## [Material supplied]
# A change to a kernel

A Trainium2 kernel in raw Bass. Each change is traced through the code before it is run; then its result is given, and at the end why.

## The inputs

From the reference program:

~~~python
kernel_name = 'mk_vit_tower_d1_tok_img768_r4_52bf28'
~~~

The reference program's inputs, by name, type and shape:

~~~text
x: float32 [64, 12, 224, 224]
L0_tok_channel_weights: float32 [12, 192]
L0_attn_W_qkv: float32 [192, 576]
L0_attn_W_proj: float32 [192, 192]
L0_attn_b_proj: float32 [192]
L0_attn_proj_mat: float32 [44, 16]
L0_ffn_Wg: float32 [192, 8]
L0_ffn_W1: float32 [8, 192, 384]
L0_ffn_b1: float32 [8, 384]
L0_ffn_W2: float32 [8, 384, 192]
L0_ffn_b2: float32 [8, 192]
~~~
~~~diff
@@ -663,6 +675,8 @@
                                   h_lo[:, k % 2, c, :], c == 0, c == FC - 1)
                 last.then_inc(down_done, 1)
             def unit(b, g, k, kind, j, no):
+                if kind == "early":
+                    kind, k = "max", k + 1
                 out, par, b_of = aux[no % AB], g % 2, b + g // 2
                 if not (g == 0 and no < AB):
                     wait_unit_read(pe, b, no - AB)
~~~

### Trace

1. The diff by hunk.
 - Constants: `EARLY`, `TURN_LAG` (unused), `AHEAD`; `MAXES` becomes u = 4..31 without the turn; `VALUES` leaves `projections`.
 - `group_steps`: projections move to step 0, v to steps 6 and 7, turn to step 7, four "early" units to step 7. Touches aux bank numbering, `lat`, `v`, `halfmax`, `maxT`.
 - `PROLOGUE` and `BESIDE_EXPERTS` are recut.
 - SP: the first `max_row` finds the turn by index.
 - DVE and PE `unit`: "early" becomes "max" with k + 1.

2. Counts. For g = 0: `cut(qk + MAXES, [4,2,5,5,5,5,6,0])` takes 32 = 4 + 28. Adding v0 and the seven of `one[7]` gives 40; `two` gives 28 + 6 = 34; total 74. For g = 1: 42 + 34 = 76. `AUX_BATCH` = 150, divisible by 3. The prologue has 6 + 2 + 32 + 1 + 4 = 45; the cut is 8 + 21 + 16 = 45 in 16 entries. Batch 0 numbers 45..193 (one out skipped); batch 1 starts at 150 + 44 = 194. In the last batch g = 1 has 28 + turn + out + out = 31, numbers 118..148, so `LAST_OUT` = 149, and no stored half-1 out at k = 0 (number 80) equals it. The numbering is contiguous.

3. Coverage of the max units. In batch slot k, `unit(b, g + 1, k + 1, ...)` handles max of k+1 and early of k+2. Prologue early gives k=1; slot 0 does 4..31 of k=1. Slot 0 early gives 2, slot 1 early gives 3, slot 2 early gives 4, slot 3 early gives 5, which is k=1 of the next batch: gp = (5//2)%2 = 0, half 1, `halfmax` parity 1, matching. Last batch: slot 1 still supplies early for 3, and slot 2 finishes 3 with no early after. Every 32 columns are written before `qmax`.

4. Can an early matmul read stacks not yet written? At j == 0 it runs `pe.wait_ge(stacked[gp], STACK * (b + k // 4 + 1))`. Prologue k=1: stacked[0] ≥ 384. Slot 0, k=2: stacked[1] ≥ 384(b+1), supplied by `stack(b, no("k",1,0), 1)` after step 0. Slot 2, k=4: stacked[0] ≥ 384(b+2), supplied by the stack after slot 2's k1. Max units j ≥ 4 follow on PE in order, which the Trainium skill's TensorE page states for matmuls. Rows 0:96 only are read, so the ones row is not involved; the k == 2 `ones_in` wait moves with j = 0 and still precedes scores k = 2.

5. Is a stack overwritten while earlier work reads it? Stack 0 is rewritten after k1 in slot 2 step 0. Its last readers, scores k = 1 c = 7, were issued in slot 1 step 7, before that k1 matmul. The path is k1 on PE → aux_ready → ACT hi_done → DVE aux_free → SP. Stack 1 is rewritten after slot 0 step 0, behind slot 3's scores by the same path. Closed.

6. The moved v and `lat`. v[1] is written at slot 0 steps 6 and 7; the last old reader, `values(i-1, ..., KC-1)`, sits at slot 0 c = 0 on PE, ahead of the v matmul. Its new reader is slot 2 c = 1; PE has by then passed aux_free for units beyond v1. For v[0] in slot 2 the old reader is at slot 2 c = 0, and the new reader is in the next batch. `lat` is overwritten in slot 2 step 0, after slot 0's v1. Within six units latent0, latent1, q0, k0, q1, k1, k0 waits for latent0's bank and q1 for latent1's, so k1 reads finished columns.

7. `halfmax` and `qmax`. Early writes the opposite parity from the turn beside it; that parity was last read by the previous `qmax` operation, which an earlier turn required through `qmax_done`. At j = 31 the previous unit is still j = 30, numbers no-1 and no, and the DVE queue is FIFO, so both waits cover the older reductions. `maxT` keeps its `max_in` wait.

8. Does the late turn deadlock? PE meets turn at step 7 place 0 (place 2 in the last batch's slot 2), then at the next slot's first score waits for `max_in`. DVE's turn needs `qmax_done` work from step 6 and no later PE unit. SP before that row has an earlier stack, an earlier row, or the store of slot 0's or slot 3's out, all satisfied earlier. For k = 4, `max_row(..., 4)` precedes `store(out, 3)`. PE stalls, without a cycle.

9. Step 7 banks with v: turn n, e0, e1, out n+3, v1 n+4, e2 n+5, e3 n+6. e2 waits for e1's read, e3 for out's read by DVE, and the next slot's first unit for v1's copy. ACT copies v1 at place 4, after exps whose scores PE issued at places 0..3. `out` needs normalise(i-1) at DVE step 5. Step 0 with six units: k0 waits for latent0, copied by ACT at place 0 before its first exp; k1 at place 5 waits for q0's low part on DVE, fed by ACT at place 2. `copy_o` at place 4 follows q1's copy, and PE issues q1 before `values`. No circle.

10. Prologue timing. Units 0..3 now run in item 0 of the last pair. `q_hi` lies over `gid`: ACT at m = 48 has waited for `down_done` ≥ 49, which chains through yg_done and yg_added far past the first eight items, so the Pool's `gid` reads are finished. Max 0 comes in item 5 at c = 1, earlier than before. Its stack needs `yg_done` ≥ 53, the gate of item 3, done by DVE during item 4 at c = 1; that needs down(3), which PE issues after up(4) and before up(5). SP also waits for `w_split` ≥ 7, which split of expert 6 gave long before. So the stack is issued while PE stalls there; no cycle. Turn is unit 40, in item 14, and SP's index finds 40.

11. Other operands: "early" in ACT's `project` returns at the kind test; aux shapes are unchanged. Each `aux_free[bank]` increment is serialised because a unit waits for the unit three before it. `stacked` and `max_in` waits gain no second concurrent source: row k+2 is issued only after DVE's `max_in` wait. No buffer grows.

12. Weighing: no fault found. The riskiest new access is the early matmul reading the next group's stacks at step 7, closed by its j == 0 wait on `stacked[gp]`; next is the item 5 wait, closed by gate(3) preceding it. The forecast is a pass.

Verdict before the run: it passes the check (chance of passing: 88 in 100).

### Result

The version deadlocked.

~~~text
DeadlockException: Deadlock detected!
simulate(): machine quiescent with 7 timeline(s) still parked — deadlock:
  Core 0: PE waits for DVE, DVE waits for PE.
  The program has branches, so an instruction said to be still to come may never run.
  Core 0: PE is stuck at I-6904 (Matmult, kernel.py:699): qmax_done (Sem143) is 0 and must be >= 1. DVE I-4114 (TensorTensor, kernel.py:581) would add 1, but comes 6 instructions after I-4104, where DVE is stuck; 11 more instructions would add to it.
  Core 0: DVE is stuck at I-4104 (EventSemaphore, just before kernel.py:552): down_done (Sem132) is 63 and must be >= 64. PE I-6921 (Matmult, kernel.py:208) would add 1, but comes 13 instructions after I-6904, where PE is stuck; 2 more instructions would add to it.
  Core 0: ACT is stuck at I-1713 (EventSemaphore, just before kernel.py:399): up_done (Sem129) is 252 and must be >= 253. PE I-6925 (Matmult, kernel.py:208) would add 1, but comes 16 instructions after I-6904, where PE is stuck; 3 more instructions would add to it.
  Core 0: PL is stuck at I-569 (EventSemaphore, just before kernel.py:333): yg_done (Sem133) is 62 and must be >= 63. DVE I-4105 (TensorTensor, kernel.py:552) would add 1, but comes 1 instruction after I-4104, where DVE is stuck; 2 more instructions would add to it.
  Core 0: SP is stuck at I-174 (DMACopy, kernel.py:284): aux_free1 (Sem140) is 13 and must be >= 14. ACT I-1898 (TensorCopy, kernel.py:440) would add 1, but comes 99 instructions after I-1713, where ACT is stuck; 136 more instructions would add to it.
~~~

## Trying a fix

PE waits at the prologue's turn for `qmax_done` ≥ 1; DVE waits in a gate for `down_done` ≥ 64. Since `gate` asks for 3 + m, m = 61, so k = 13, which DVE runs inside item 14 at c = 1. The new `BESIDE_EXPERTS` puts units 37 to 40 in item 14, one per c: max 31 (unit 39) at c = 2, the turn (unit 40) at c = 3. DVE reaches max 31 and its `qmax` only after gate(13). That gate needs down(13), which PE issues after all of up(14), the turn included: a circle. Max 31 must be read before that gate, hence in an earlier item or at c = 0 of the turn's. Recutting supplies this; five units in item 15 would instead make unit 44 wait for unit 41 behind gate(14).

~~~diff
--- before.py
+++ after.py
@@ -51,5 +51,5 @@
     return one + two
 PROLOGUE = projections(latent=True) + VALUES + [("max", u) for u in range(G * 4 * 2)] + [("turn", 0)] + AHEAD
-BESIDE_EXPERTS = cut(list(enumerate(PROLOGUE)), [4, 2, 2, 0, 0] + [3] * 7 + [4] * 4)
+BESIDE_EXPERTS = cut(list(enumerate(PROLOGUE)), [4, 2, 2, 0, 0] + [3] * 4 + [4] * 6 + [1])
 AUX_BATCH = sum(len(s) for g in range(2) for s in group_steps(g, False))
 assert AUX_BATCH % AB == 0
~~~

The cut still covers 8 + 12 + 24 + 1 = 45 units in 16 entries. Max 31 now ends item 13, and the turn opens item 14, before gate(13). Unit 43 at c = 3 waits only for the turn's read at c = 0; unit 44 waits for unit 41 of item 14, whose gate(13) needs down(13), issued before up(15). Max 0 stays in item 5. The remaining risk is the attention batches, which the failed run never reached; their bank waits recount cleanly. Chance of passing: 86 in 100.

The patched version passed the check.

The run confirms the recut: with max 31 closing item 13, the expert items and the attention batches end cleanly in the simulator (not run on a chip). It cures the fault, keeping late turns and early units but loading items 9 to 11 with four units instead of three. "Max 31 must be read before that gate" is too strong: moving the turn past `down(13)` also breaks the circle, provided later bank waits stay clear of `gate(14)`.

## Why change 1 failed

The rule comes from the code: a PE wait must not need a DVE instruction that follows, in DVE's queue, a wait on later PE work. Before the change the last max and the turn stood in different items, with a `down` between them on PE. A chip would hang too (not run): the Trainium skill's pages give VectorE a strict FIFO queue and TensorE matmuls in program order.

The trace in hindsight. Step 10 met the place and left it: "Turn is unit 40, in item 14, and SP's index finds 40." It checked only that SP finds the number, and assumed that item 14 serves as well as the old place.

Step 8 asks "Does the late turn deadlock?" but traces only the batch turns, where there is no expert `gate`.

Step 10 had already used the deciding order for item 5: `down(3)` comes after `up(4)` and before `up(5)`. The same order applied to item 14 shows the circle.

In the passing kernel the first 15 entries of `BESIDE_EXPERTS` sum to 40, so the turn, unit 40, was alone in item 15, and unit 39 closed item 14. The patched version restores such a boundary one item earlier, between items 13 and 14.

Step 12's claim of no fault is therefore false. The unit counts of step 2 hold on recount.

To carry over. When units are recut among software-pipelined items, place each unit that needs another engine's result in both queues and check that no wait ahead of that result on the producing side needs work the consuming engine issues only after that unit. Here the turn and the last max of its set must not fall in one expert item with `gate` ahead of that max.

## [Required action]
An exact copy of the lines above between the line holding "- DVE and PE" and the line holding "2. Counts. For", inclusive, is the whole answer.

## [Task output]
 - DVE and PE `unit`: "early" becomes "max" with k + 1.

2. Counts. For g = 0: `cut(qk + MAXES, [4,2,5,5,5,5,6,0])` takes 32 = 4 + 28. Adding v0 and the seven of `one[7]` gives 40; `two` gives 28 + 6 = 34; total 74. For g = 1: 42 + 34 = 76. `AUX_BATCH` = 150, divisible by 3. The prologue has 6 + 2 + 32 + 1 + 4 = 45; the cut is 8 + 21 + 16 = 45 in 16 entries. Batch 0 numbers 45..193 (one out skipped); batch 1 starts at 150 + 44 = 194. In the last batch g = 1 has 28 + turn + out + out = 31, numbers 118..148, so `LAST_OUT` = 149, and no stored half-1 out at k = 0 (number 80) equals it. The numbering is contiguous.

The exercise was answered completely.